La sua intenzione è poi quella di vendere tali tre abitazioni, convenendo contrattualmente che le necessarie opere di ristrutturazione e risanamento conservativo rimangano a totale carico dei potenziali acquirenti.

È chiesto, quindi, all’Amministrazione finanziaria se in tal caso si venga a configurare attività d’impresa e se, in caso negativo, si generi una plusvalenza imponibile come redditi diversi.

La tesi dell’Amministrazione finanziaria

L’Agenzia delle Entrate, evidenzia dal canto suo in primo luogo che, ai sensi della diposizione normativa contenuta all’art. 67, comma 1 lett. b) del TUIR, il presupposto per la tassazione della plusvalenza nell’ambito dei redditi diversi è che l’attività posta in essere dalla persona fisica non sia idonea a configurare l’esercizio di impresa commerciale, ai sensi dell’art. 55 dello stesso TUIR.

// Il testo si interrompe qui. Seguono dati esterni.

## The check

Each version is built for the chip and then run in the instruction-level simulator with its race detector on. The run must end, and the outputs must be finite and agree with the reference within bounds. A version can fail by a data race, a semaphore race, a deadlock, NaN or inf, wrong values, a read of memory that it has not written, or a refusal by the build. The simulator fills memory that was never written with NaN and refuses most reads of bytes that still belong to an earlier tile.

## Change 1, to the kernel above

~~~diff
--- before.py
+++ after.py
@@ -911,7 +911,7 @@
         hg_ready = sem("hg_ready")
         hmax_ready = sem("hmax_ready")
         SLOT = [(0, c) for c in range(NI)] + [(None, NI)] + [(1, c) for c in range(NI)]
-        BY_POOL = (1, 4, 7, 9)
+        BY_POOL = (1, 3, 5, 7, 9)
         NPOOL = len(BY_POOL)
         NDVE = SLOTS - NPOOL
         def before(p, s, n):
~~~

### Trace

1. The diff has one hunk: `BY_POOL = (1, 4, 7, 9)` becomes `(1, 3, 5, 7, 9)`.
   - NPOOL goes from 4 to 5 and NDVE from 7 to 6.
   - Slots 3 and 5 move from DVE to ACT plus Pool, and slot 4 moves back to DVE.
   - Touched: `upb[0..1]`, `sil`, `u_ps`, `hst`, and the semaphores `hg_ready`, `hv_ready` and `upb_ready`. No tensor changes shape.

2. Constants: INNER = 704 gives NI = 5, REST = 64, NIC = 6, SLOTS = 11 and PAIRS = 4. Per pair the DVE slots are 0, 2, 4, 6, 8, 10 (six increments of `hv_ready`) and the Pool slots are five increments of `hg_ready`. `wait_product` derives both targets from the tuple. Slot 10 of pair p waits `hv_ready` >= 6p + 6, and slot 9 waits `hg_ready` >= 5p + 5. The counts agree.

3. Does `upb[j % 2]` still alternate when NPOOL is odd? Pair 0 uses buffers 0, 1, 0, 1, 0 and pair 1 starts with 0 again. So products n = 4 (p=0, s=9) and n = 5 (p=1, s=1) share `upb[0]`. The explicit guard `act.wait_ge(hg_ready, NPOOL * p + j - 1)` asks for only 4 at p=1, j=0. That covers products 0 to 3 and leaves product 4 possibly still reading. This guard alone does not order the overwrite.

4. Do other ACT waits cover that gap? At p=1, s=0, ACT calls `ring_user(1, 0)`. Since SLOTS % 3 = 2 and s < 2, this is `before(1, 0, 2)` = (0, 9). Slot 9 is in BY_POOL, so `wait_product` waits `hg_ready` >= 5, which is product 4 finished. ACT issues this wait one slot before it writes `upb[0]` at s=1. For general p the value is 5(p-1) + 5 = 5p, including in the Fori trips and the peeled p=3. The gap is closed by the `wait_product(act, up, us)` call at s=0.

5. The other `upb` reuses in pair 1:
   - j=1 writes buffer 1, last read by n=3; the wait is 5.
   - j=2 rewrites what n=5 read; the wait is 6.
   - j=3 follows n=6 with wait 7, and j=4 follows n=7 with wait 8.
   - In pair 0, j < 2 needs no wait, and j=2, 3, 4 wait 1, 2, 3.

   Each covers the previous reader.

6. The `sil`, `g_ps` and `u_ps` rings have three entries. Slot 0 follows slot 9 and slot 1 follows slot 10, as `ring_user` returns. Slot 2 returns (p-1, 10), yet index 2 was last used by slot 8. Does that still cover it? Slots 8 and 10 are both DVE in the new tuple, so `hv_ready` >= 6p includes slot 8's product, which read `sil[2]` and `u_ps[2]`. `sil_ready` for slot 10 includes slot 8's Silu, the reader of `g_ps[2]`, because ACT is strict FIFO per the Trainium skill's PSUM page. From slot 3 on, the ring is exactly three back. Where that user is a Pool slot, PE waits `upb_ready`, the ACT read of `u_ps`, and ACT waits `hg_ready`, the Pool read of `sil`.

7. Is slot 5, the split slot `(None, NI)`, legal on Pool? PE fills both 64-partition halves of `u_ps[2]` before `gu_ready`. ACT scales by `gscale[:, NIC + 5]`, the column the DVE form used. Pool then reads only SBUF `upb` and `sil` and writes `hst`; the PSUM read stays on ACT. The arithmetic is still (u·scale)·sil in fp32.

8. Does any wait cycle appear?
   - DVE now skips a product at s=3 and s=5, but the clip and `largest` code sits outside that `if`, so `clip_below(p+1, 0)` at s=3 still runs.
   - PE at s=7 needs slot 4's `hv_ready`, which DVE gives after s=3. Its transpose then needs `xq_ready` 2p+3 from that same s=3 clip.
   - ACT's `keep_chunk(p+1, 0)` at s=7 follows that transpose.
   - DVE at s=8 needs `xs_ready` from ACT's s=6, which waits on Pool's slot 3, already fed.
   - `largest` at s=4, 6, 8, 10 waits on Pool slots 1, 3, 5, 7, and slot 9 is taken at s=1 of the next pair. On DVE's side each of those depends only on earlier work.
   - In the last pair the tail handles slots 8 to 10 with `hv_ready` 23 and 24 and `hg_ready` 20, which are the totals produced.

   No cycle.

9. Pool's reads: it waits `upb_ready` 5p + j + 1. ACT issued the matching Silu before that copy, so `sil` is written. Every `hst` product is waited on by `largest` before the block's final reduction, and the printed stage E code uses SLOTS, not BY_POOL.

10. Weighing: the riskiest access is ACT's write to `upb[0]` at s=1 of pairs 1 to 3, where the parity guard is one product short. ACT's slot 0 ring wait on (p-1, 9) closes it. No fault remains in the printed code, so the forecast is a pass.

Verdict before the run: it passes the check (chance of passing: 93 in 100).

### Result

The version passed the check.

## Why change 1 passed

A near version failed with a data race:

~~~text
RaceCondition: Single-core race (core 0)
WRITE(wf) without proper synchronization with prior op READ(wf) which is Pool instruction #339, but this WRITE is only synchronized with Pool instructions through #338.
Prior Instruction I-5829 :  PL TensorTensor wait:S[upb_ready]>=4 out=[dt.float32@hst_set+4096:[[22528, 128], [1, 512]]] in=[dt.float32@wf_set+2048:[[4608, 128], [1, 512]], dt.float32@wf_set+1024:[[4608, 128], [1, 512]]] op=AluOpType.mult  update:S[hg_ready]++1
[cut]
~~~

Secondo quest’ultimo, affinché si configuri l’attività commerciale è necessario che l’attività svolta sia caratterizzata dalla professionalità “abituale”, ancorché non esclusiva e, in mancanza di tale elemento, l’attività commerciale esercitata “occasionalmente” è produttiva di un reddito inquadrabile nella categoria dei redditi diversi.

Tuttavia, fa notare l’Amministrazione, c’è un consolidato orientamento della Corte di Cassazione, secondo cui la qualifica di imprenditore può essere attribuita anche a chi semplicemente utilizzi e coordini un proprio capitale per fini produttivi. Inoltre secondo quanto chiarito nella Risoluzione n. 204/E del 20 giugno 2002, l’esercizio dell’impresa “può esaurirsi anche con un singolo affare in considerazione della sua rilevanza economica e delle operazioni che il suo svolgimento comporta e, a tal fine, non rileva che le opere eseguite siano qualificabili quali opere di risanamento”

In definitiva, secondo l’Agenzia delle Entrate, nel caso in questione, dalla vendita delle tre unità immobiliari ne consegue un reddito d’impresa (e non redditi diversi), “dal momento che l’intervento sull’immobile originariamente C2” di cui è proprietario il contribuente, “risulta finalizzato non al proprio uso o a quello della propria famiglia, bensì alla vendita (delle tre abitazioni) a terzi, previo ottenimento del cambiamento della destinazione d’uso, avvalendosi di un’organizzazione produttiva idonea e svolgendo un’attività protrattasi nel tempo l’esercizio di impresa commerciale”.